2.2. DNA array genotyping
Fifty-two genomic DNA samples (∼600 ng each) were submitted to GeneSeek (Neogene, Lincoln, NE, USA) for SNP genotyping on the Illumina Infinium Feline 63K iSelect DNA Array (Illumina, San Diego, CA, USA) [21]. Since SNP positions were based on an early assembly of the cat genome [25], the SNPs were relocalized to the latest feline genome assembly, Felis_catus_9.0 [26]. Quality control of the SNP data was performed using PLINK (v1.07) [27]. The following criteria were applied: (i) individuals with genotyping success rate of <80% were removed (--mind 0.2), (ii) SNP markers with a genotyping rate <80% were removed (--geno 0.2), and, (iii) SNPs with a minor allele frequency of 0.05 or less were removed (--maf 0.05). Furthermore, SNPs that were previously reported to have missing ≥ 10% of genotypes and Mendelian errors [21], and that remained after quality control were excluded.
2.3. Genome-wide association studies
After the SNP pruning described above, GWAS were conducted using PLINK. Sibling transmission disequilibrium test (sib-TDT) [28] was performed using the DFAM procedure in PLINK (--dfam). This method implements sib-TDT and also includes unrelated individuals in the analysis. A case-control association analysis was performed (--assoc). The genomic inflation factor was calculated using the function (--adjust). Multi-dimensional scaling (MDS) analysis was conducted (--genome) and MDS plots were generated to visualize the population stratification, using PLINK and R software (version 3.3.3; R Foundation for Statistical Computing, Vienna, Austria), respectively. A quantile-quantile (QQ) plot was created using R. Genome-wide significance for both analyses was determined using 100,000 permutations (--mperm 100000). Manhattan plots from the sib-TDT, case-control association, and permutation analyses were generated using R. The MDS plot was used to reselect cats to minimize stratification between cases and controls for secondary case-control association analysis.
2.4. Haplotype analysis
An approximately 6 Mb region surrounding highly associated SNPs was extracted including 81 SNPs, from SNP chrA3.163737349 at chromosome position A3: 123,014,546 to SNP chrA3.156620632 at chromosome position A3: 128,837,125. The haplotype boundaries were visually confirmed using Haploview (version 4.2) [29].

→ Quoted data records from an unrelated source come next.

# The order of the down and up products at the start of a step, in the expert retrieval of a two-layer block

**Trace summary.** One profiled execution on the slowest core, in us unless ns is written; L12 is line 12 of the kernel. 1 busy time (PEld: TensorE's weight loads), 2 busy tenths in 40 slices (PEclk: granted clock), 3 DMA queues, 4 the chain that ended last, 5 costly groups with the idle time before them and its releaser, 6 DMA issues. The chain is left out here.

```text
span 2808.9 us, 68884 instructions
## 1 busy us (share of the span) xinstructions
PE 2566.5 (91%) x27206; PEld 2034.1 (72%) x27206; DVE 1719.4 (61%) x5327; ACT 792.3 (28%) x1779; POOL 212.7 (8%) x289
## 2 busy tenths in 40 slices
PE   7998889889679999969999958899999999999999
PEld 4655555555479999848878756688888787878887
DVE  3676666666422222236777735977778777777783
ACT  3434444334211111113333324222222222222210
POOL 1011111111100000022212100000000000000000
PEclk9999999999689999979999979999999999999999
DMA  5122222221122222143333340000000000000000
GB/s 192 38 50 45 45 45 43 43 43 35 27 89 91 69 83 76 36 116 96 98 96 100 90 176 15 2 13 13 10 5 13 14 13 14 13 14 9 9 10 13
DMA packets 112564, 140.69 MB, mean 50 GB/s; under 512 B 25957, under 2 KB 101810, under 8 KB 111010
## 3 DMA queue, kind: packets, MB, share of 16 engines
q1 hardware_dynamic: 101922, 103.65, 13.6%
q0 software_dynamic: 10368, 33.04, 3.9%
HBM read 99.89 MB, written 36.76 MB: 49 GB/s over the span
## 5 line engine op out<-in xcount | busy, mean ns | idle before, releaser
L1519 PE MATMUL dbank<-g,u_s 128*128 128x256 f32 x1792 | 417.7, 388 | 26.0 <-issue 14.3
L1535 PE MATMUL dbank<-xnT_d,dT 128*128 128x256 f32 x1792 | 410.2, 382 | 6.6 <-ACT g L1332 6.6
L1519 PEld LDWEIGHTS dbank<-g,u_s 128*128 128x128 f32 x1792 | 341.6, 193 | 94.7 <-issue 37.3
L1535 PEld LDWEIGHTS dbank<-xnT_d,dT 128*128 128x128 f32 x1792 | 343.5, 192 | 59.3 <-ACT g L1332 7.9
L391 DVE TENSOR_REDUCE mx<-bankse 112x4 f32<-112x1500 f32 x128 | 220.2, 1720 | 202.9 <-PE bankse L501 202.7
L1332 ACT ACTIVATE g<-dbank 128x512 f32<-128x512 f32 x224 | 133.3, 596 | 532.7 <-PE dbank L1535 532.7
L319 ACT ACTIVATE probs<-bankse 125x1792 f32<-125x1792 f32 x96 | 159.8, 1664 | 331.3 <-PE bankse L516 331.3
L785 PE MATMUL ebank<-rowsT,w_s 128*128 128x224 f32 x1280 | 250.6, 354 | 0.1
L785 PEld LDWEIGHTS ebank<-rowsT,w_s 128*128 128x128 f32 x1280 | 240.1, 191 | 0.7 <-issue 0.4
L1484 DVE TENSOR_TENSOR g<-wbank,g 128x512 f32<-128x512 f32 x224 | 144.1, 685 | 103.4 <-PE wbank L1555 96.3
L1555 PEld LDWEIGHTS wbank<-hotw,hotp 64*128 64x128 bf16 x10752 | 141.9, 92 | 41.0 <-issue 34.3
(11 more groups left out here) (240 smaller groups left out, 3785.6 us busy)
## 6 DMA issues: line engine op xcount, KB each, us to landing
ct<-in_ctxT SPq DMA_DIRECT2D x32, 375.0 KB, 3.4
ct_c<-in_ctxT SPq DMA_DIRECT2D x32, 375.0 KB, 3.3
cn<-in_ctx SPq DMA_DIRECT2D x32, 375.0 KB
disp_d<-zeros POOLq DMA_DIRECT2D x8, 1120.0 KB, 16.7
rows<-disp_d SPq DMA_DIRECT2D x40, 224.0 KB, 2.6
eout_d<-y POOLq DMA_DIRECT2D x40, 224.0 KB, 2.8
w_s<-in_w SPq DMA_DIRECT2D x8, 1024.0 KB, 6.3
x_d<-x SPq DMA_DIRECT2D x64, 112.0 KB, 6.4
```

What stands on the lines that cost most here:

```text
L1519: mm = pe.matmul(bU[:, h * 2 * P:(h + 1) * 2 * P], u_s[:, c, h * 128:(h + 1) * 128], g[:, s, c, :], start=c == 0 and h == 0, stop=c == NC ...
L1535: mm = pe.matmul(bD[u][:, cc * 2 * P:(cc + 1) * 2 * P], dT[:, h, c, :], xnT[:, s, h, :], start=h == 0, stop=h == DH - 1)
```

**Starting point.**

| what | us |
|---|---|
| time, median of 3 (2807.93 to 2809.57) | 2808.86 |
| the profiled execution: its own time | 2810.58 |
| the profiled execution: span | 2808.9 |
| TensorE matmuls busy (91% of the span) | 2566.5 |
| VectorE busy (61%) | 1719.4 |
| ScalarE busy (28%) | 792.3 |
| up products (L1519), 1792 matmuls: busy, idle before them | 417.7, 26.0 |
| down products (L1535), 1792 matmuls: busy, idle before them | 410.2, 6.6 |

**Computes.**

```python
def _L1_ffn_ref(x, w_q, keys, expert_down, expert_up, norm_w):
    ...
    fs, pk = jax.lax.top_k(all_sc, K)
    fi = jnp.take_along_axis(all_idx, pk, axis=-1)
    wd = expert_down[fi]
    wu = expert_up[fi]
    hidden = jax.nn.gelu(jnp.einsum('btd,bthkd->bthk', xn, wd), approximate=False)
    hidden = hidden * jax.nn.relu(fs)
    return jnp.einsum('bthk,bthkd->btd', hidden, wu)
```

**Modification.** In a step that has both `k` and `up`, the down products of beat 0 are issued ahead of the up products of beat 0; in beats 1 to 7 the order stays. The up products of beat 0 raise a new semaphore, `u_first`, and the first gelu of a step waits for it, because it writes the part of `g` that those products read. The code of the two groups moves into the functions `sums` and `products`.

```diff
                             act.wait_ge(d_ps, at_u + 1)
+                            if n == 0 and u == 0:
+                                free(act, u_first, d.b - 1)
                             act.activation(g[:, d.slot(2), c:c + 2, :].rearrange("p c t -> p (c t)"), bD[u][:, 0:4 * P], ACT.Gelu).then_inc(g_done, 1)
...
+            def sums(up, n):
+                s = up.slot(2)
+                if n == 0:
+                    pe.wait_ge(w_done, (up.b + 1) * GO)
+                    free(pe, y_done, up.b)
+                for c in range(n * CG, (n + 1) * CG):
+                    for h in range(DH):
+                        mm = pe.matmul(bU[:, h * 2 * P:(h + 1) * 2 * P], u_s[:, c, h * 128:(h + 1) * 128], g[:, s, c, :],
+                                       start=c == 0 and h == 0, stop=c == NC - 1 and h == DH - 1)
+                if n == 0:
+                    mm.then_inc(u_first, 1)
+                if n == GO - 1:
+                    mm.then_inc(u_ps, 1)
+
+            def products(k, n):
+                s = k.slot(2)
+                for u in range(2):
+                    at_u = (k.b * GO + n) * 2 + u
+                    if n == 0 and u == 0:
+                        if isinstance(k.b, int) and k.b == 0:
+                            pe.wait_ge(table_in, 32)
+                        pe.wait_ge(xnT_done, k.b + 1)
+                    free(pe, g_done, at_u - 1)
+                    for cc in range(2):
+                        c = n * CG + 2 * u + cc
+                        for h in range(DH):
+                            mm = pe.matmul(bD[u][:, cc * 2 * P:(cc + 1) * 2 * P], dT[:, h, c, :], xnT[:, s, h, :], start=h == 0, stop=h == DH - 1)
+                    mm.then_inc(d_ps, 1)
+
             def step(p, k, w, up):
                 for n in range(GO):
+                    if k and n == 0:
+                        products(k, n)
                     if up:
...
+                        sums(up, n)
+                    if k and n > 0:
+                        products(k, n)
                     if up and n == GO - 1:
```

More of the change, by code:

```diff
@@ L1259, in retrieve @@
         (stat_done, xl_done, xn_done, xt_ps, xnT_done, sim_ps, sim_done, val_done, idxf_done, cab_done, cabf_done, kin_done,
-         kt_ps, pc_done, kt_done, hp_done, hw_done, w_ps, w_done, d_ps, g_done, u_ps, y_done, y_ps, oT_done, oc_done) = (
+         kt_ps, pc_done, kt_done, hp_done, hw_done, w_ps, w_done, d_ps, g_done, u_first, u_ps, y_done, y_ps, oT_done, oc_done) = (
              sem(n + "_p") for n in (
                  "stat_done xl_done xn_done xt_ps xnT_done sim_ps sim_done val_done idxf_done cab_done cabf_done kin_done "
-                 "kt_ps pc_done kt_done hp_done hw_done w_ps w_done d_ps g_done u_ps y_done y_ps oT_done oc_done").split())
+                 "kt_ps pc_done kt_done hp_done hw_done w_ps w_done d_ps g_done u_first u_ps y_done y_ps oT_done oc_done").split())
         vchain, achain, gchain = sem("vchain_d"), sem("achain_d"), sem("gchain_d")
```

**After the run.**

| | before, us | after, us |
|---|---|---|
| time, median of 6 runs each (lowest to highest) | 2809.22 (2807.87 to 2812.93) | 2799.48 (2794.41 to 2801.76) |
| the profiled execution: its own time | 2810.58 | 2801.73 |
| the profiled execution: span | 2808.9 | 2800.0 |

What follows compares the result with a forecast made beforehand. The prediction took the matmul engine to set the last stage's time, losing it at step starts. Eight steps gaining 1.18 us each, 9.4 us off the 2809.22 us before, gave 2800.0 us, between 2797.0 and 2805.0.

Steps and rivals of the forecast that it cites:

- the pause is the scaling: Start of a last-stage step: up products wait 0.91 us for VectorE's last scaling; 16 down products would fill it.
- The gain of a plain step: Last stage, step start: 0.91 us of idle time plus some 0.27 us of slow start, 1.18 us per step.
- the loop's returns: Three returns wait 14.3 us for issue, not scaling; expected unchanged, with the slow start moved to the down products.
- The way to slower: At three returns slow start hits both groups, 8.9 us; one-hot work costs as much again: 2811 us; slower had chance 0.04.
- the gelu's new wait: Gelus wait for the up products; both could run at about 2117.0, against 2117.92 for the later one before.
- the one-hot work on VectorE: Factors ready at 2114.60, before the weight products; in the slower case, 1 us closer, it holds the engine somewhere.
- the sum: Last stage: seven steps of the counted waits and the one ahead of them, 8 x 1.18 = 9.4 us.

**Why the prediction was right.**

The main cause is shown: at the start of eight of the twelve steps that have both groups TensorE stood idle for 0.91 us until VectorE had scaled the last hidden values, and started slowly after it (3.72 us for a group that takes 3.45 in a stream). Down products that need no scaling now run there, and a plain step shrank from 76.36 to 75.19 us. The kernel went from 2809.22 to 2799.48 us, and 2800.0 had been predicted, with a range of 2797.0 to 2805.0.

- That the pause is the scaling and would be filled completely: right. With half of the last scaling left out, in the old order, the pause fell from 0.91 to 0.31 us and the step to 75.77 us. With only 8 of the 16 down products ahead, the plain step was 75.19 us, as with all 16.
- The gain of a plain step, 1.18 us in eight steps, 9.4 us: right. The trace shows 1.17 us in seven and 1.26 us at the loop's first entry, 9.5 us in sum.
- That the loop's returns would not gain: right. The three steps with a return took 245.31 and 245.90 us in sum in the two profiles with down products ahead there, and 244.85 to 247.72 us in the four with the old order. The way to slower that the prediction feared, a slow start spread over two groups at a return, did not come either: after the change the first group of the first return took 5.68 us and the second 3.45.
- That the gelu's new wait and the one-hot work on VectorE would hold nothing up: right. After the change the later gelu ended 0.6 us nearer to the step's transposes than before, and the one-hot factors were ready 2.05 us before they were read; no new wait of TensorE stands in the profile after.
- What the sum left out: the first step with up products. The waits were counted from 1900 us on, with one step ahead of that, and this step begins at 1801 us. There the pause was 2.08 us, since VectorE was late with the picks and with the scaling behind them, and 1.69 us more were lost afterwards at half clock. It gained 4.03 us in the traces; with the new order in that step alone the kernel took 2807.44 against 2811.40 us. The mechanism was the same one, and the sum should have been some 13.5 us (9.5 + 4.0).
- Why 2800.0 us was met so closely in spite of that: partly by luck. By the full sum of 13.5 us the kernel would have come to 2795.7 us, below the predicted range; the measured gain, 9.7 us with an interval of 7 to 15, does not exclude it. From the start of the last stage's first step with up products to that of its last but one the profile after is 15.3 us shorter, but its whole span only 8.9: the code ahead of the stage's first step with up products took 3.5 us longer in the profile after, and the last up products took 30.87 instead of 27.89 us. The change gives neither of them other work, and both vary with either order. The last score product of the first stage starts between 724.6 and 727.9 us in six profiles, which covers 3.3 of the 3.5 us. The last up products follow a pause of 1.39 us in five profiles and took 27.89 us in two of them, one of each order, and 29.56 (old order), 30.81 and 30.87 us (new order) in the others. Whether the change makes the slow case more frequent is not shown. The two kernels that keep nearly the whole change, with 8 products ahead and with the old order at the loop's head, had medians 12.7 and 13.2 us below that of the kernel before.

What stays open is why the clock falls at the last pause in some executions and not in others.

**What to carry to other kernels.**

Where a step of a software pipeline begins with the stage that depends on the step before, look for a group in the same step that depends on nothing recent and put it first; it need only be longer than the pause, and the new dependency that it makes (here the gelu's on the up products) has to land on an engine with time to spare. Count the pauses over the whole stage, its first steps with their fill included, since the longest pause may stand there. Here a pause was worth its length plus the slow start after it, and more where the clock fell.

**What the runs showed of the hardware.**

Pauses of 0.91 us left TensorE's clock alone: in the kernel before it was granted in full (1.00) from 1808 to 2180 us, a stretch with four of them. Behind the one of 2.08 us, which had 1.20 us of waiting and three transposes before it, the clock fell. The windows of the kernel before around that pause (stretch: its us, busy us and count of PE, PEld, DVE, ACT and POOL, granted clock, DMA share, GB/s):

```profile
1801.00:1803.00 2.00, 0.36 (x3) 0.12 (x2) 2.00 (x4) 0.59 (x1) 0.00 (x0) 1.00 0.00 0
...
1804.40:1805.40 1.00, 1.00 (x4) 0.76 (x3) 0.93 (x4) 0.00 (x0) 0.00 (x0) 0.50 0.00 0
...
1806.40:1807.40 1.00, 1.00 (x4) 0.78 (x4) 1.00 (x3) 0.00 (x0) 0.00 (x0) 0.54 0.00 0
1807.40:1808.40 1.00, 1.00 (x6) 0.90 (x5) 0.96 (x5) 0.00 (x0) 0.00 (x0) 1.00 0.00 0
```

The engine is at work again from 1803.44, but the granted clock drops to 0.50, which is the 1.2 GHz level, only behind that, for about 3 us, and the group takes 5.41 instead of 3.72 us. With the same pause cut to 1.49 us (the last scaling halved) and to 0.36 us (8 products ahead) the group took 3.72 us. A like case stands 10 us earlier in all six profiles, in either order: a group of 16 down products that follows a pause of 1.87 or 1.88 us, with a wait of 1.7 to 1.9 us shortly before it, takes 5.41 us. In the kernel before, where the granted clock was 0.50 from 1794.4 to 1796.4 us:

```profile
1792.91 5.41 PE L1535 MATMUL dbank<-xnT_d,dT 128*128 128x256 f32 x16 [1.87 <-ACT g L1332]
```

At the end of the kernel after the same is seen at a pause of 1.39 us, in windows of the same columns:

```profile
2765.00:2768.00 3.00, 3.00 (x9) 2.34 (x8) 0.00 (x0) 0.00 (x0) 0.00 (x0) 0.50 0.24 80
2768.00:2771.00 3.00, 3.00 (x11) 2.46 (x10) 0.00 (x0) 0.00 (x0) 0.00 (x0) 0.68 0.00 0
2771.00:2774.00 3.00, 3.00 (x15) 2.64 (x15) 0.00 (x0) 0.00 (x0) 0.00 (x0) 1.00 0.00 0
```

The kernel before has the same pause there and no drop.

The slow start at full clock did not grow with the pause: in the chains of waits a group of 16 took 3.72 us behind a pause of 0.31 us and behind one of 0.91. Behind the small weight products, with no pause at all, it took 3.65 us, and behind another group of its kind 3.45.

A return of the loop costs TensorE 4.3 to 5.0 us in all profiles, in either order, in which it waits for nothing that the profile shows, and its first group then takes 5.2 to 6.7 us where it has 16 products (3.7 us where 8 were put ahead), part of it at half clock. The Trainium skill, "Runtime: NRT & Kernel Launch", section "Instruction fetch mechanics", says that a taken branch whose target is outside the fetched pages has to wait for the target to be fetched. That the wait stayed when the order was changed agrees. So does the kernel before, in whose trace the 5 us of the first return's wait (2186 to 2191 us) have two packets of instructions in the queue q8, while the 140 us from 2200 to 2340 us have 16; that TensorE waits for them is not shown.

2.5. Homozygosity analysis
Homozygosity analysis was performed using PLINK. SNPs within a 1000 kb window, containing at least 25, were investigated for runs of homozygosity (--homozyg-window- kb 1000, -- homozyg-snp 25). In each window, five missing genotypes (20%) and a single heterozygote (2%) were tolerated (--homozyg-window-missing 5, --homozyg- window-het 1). The threshold of homozygosity match was set as 0.99 (--homozyg- match 0.99). A homozygous block was characterized by five SNPs (∼200 - 250 kb). Consensus homozygosity blocks were identified as overlaps between individual homozygosity blocks (--consensus-match, --homozyg-group).
2.6. Whole genome sequencing
A trio of cats including an affected sire, a carrier dam, and an affected offspring was selected for WGS as part of the 99 Lives Cat Genome Sequencing Initiative (http://felinegenetics.missouri.edu/99lives). These cats were produced at the MU colony; thus, parentage was known. DNA extraction and library preparation were conducted as previously described [30]. A minimum of 4 µg genomic DNA was submitted for WGS to the MU DNA Core Facility. Two PCR-free libraries with insertion sizes of 350 bp and 550 bp were constructed for each cat using the TruSeq DNA PCR Free library preparation kit (Illumina). The Illumina HiSeq 2000 (Illumina) was used to generate sequence data.
Sequence reads were mapped to the latest feline genome assembly, Felis_catus_9.0, and processed as previously described [26]. Briefly, read mapping was conducted with Burrows-Wheeler Aligner (BWA) version 0.7.17 [31]. Duplicates were marked using Picard tool MarkDuplicates (http://broadinstitute.github.io/picard/). Potential insertions or deletions (indels) realignment was performed using the Genome Analysis Tool Kit (GATK version 3.8) [32] IndelRealigner. Variants were called using GATK HaplotypeCaller in gVCF mode [33]. VarSeq v2.0.2 (Golden Helix, Bozeman, MT) was used to annotate variants with Ensembl 99 gene annotations and identify variants unique to the trio cats and absent from 192 unaffected unrelated domestic cats. Exonic variants were extracted from the dataset, including variants 21 bp flanking the exons. Candidate variants segregating across the trio were visualized using Integrative Genomics Viewer (IGV) [34].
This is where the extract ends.